Колонна позади посыльного двигалась молча. Линия фронта перед ним, закрытая мрачными лесами, тоже молчала. Ночь надвигалась из-за горизонта. Всегда, когда смеркалось, фронт на некоторое время смолкал, чтобы приготовиться к ночи. Посыльный знал об этом. Левой рукой он сбил в пыль муху, привязавшуюся к нему у выхода из деревни. Его правая рука все еще была сжата в кулак. В ней была бумага, которую он незаметно стащил у майора со стола.
Приказ для его роты торчал в его сумке. Позднее он его выбросит.
У опушки леса стояла полевая кухня. Помощник повара подкладывал дрова в ее печь. Немного углей высыпалось наружу. Крышка котла была открыта. Из него шел пар, но ничем не пахло.

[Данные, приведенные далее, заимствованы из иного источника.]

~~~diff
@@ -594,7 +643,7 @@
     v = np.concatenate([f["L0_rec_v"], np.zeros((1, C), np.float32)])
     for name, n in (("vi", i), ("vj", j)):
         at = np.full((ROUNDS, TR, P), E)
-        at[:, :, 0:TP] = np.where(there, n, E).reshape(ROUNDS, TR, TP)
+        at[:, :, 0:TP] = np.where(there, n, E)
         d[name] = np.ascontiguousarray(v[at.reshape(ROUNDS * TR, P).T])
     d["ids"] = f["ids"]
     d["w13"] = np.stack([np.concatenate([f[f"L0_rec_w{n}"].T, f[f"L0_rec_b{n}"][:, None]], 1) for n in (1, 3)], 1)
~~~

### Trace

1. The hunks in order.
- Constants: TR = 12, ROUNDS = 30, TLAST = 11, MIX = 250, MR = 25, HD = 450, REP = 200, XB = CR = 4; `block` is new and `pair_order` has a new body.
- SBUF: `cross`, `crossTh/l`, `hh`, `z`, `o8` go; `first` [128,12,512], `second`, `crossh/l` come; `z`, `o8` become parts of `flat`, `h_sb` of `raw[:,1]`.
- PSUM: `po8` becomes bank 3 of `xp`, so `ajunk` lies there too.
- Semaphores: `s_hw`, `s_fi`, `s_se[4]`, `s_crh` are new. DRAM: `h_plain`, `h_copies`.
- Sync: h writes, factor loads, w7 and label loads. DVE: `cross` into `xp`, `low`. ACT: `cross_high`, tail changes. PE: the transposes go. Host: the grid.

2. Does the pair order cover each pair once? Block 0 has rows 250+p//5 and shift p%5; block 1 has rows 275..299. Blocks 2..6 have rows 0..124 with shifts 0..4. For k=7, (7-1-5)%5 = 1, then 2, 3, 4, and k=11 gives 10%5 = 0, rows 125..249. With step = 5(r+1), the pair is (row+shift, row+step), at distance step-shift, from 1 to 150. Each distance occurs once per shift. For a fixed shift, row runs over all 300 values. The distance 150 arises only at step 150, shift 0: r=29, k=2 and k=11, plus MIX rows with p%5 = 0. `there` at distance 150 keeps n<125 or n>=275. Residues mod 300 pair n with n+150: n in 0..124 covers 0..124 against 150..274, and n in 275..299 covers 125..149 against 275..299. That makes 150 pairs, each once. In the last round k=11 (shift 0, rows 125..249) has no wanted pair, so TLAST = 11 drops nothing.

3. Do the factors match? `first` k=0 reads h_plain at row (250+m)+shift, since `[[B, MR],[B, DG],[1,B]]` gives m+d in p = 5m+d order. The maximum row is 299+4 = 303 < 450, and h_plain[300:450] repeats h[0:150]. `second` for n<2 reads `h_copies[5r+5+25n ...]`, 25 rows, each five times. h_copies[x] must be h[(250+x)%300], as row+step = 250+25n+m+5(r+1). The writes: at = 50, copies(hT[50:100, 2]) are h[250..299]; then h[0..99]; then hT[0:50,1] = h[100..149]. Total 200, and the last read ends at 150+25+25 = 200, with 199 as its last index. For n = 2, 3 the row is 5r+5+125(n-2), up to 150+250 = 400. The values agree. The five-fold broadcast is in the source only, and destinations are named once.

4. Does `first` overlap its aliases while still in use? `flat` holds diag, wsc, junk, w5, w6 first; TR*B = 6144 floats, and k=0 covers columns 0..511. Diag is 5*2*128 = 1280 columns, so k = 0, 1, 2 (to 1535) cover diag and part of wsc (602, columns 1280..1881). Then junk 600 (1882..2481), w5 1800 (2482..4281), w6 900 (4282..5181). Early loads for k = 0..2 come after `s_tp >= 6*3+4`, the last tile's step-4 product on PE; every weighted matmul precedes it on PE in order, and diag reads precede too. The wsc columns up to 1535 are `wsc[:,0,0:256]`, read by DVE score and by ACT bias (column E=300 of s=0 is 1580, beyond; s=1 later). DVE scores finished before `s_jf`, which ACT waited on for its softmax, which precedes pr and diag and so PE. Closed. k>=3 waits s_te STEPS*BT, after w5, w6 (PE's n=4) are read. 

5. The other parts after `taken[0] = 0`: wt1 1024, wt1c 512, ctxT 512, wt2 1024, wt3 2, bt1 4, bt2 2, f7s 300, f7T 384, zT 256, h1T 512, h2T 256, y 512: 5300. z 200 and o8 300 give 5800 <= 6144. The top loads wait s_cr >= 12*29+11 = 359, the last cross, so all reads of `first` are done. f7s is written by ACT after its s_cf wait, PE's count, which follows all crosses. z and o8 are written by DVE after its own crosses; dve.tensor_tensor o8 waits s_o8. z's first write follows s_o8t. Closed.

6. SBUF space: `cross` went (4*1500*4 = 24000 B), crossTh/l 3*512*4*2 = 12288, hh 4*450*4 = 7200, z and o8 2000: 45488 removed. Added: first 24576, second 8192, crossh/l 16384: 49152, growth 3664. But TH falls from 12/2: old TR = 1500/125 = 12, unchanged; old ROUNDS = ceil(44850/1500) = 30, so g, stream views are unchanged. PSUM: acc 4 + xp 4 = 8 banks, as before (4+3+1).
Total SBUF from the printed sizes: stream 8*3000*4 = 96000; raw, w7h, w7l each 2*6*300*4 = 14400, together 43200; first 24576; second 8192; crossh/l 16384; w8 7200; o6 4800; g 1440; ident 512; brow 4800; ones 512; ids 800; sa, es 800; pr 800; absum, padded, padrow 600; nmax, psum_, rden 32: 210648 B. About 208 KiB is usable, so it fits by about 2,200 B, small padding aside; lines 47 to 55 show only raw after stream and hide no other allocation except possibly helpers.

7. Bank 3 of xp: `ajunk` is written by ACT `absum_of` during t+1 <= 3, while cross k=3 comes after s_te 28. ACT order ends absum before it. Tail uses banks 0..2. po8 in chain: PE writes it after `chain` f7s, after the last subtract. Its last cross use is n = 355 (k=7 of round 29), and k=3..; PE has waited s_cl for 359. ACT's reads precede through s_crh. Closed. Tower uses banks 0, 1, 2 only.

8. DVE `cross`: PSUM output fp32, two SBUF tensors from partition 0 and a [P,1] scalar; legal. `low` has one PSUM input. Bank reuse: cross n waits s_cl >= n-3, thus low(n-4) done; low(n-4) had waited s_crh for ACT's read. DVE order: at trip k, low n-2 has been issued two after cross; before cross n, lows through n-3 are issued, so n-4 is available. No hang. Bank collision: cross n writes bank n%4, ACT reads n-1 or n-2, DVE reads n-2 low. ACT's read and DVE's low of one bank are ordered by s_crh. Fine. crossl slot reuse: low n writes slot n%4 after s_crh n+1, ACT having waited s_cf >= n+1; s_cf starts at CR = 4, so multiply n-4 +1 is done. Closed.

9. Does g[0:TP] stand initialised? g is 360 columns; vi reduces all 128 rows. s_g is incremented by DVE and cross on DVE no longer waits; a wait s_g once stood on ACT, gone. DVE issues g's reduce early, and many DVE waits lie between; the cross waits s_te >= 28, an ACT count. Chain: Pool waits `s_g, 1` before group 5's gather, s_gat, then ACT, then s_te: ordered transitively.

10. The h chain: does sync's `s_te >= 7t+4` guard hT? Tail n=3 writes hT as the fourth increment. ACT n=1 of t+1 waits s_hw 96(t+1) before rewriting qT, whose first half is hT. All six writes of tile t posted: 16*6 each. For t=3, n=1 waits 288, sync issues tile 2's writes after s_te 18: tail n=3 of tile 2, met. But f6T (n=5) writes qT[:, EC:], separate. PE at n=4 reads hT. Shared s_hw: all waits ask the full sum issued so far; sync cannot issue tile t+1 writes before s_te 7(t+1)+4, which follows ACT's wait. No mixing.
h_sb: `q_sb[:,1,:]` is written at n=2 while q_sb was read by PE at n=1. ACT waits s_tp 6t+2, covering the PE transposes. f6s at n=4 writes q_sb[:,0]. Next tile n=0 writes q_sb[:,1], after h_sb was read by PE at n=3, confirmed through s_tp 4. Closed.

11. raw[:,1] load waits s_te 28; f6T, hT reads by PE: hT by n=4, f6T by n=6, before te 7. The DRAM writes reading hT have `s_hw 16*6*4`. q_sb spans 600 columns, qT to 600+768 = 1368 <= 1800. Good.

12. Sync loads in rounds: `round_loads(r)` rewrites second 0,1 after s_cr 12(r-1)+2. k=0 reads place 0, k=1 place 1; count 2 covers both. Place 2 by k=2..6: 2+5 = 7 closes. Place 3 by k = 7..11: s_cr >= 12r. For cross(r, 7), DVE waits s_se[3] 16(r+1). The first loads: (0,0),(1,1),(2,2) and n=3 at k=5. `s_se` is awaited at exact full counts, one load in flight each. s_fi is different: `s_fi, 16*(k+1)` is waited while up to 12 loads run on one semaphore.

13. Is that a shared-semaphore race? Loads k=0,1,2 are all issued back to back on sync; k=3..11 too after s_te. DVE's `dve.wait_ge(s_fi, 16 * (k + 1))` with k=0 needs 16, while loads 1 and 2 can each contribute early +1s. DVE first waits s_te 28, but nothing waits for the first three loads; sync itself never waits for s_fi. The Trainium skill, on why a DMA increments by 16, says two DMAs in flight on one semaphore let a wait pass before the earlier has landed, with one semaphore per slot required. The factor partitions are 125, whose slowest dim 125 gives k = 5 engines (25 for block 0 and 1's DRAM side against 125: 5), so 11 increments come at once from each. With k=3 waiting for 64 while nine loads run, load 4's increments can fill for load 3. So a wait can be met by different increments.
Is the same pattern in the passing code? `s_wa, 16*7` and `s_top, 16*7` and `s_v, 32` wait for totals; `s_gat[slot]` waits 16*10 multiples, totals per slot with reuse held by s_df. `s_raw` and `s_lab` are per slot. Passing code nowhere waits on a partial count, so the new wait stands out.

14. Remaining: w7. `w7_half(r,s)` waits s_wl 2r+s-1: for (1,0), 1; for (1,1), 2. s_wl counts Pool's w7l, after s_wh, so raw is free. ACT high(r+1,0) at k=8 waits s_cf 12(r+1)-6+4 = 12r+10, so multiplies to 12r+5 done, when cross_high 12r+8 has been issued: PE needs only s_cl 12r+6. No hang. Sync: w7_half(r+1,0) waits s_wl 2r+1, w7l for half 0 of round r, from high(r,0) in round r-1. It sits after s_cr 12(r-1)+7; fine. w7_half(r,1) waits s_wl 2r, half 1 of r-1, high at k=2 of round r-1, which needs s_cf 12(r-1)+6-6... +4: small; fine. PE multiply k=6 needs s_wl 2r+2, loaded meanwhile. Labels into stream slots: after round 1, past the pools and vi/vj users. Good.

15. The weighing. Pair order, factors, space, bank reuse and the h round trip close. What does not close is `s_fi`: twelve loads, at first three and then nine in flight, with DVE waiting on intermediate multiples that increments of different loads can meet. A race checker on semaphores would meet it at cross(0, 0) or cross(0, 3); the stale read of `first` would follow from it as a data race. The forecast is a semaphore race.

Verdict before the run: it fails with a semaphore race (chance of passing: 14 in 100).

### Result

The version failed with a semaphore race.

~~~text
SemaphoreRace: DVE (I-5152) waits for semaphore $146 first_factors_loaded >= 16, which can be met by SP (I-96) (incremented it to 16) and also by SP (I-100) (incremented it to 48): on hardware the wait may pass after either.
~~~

Лес набросился на дорогу, словно был сильнее ее. Но стволы деревьев отступали назад. Только отдельные сучья кустарника цеплялись за посыльного, царапали его плечи. Он разжал кулак, попробовал разгладить бумагу, опасливо оглянулся.
Один солдат отделился от общей группы и попробовал обогнать цепочку, образованную солдатами.